Russian gamers at a Kaspersky-sponsored event
Russian gamers at a Kaspersky-sponsored event
Mehdi Atmani

MOSCOW — Whether an organized crime expert or a solitary con man, an intelligence services agent or the Kremlin's cyber soldier, Russian hackers are often at the heart of Internet fantasies. An ambiguous and protean figure, the hacker has as many faces as Russia itself. The country, from which many of these nefarious crimes originate and where Edward Snowden remains in asylum, is both a nation of cyber censors and IT experts. Welcome to Russia's Internet underworld.

The 28-year-old hacker I'm interviewing establishes the rules of the game. He won't give his name — only his pseudonym, "X311" — and won't answer all of my questions. "If I reveal too much, it could go badly for me," he says. A strong code of silence prevails in the Russian hacking world. It took me recommendations from about 10 mutual acquaintances for "X311" to finally agree to speak to me.

After a long and perilous hunt, his conditions are finally mine. Our interview takes place online, in the middle of the night in Moscow, and on an Internet Relay Chat — one of many online communications protocols. Our exchanges are protected by the cryptography protocol Off-the-Record Messaging (OTR). This is the essential prerequisite to our conversation, and the token of his trust.

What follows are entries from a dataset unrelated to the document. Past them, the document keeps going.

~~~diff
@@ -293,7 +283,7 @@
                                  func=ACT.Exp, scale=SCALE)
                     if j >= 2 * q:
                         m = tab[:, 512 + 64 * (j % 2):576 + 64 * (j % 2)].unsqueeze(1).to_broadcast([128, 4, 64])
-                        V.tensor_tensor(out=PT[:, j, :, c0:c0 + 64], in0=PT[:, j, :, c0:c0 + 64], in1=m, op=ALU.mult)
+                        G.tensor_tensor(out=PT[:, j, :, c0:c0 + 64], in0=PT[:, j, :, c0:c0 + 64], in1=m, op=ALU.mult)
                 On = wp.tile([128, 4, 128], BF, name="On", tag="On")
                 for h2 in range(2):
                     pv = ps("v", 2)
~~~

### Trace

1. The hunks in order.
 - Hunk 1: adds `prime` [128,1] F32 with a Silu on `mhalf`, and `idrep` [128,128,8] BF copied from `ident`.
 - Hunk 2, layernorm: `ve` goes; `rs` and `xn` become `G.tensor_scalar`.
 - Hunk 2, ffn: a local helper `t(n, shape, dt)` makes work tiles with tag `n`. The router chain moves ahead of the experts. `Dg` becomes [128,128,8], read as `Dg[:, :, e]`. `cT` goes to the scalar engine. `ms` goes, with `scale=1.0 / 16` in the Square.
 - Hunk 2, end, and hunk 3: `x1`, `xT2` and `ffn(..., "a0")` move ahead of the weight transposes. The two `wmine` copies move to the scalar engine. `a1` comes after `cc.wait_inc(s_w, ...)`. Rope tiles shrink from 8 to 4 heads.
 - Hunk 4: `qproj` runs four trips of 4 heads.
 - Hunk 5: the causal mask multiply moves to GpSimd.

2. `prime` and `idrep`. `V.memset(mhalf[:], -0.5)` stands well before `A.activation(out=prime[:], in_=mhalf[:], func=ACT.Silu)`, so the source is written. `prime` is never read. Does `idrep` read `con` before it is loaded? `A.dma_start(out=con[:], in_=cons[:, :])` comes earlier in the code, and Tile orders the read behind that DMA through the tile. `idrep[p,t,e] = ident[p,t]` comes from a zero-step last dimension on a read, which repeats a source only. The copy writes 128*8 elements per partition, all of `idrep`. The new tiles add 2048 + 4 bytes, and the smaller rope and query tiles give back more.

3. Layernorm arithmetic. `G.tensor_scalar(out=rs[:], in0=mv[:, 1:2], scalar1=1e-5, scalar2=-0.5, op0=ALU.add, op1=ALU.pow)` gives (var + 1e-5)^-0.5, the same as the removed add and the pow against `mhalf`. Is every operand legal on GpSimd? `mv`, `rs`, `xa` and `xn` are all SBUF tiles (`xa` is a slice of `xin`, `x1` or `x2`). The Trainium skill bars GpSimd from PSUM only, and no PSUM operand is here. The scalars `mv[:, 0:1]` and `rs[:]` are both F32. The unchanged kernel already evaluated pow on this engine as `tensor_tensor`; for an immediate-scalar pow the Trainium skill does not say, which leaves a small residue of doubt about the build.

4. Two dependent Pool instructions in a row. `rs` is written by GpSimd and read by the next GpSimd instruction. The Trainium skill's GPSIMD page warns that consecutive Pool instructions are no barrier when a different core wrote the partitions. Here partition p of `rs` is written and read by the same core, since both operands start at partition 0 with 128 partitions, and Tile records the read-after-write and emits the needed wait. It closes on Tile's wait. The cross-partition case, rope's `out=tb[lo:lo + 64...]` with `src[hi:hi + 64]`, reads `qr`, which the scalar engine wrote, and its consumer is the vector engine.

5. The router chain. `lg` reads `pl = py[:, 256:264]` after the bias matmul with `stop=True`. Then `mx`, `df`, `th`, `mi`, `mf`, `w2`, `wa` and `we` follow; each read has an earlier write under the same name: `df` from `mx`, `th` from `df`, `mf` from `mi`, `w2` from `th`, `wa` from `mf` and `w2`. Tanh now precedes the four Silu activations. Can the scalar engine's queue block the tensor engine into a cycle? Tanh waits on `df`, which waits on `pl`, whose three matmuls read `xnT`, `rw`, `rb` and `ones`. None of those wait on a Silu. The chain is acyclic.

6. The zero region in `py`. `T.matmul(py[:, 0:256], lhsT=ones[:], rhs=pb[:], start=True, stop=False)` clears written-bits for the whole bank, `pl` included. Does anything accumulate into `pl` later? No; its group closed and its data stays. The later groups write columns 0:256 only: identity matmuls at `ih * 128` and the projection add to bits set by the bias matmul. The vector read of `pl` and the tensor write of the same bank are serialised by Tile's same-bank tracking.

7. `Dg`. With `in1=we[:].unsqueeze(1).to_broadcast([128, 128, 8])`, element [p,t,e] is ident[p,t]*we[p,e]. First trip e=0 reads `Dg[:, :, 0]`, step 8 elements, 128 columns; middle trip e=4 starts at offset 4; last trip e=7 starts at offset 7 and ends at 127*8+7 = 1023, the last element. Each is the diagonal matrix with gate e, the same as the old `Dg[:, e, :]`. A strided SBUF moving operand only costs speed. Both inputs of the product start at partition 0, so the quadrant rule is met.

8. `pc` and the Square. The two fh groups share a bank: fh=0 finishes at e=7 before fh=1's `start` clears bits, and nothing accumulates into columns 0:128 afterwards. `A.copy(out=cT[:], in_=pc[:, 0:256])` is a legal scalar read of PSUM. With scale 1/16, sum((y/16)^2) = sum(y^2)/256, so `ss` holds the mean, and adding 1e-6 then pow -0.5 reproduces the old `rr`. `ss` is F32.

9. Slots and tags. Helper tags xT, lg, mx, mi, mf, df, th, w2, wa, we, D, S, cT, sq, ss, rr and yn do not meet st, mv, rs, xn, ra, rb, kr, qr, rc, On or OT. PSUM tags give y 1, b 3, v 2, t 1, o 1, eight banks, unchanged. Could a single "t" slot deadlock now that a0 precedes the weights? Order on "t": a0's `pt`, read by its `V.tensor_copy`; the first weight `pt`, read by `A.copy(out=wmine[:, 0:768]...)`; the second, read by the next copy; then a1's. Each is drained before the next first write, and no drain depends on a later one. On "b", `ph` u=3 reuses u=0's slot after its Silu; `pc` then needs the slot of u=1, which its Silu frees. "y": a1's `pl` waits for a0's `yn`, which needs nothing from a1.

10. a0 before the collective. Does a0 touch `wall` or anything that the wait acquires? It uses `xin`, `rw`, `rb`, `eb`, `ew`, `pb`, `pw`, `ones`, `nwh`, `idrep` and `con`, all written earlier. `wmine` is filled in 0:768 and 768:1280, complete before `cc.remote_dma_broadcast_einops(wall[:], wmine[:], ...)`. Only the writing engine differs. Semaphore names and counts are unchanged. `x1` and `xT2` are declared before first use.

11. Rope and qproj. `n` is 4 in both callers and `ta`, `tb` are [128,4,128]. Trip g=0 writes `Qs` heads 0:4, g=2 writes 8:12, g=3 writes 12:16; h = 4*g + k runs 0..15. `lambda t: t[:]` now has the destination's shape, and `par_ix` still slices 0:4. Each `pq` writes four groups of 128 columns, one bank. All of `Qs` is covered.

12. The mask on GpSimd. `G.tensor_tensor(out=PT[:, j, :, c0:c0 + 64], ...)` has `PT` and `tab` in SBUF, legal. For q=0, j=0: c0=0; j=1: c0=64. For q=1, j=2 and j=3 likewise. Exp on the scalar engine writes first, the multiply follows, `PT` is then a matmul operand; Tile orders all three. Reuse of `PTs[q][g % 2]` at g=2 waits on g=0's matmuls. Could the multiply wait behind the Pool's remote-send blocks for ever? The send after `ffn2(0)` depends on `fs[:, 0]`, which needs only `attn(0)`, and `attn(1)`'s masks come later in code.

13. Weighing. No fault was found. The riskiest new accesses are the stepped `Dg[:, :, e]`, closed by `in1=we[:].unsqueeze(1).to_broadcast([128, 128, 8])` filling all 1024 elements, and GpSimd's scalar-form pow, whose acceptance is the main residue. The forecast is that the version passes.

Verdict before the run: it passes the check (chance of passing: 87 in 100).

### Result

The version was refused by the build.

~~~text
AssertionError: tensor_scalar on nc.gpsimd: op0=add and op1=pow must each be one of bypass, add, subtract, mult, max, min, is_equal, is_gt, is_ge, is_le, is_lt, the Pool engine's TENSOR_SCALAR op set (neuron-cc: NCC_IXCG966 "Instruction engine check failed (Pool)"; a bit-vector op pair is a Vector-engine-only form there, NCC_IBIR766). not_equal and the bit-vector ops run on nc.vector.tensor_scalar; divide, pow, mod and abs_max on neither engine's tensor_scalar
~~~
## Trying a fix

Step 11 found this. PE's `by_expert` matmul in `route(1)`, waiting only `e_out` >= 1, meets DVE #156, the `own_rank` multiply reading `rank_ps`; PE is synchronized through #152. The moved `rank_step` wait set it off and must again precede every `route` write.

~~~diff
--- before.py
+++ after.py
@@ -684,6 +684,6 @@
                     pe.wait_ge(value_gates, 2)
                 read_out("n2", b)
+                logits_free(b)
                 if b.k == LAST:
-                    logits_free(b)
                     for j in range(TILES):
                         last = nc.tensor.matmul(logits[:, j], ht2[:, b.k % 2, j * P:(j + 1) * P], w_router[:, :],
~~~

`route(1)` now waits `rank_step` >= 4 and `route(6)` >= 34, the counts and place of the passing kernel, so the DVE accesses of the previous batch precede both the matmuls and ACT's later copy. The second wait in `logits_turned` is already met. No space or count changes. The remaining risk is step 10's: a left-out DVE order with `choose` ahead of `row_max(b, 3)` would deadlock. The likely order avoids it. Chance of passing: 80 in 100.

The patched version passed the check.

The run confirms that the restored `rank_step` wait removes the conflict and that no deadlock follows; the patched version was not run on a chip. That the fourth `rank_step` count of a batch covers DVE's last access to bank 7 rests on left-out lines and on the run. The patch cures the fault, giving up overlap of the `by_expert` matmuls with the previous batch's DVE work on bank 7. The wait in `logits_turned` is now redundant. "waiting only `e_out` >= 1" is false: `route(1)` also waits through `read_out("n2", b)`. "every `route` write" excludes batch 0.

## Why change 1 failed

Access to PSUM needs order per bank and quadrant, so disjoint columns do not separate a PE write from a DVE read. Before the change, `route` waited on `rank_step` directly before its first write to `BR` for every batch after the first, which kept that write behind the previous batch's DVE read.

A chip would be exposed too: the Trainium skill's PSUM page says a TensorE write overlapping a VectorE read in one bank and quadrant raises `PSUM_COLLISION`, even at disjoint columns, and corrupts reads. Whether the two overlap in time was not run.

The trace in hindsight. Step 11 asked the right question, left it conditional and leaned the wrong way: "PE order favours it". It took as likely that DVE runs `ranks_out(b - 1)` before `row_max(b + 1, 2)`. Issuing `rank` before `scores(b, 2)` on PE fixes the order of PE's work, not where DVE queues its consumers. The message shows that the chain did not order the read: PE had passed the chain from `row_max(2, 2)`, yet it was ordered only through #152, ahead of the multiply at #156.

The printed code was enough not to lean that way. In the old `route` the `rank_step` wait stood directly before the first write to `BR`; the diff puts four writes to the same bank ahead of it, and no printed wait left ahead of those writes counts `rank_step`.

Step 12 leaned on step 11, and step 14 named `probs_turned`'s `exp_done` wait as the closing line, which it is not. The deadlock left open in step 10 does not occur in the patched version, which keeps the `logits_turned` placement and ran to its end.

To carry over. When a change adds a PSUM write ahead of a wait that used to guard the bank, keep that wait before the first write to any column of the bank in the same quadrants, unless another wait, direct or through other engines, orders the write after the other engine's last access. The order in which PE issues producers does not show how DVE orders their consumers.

"X311" writes in unusual but decent French. The hacker found refuge in France when his "personal situation became way too dangerous" for him to stay one more week in Russia, he says. He agrees to unveil some aspects of his country's cybernetic underworld, only because he's now joined "the white side of the force." In the hacker community, people are clearly divided in five different color groups.

The deep web's golden era

First off, there are the "black hats" — hackers driven by profit and the desire to wrong the market's actors. These are criminals who are either isolated or organized in mafia. On the opposite end are the "white hats," the cyberspace avengers who track down pirates and those threatening their interests — "the grey hats." Then come the "blue hats," who specialize in Windows hacking, and the "red hats," experts in the UNIX operating system.

None of them ever says what color group they identify with. "A real hacker never discloses he's one," X311 says. Our man did, out of choice and necessity.

The Moscovite was a 15-year-old high school student when he first entered the "black hat" Russian underworld. He studied programming in Moscow and developed secured software during his spare time. "Back then, you had to find mentors to learn and practice," he says. X311 found these code masters — with questionable ethics — on IRC chats. These are all solitary and experienced souls, navigating the deep web.

Up to 90% of online content slips through the pages of classic search engines. This is what we call "the deep web," the submerged part of the digital iceberg where the "black hats" hide and thrive. These hackers buy, sell and trade sensitive data — debit cards, confidential information, hacking programs. They do so via the Tor network (an acronym for The Onion Router), which provides them with secured protection of information.

Quickly, X311 built a solid reputation, earning respect among other hackers. "I was young, experienced, I was a good worker," he says via chat. Trading data and sensitive information with another "black hat" just for the love of risk, he quickly became an expert in "cracking" and "phreaking." These practices consist of breaking into security safeguards to hack debit cards, or phones.

"Back then, it was heaven," the hacker says. "There wasn't as much security on debit cards or on logins." He could easily hack into news websites or user accounts of large hosting service providers. Apart from the "American and European banks," things were easy for young hackers like him.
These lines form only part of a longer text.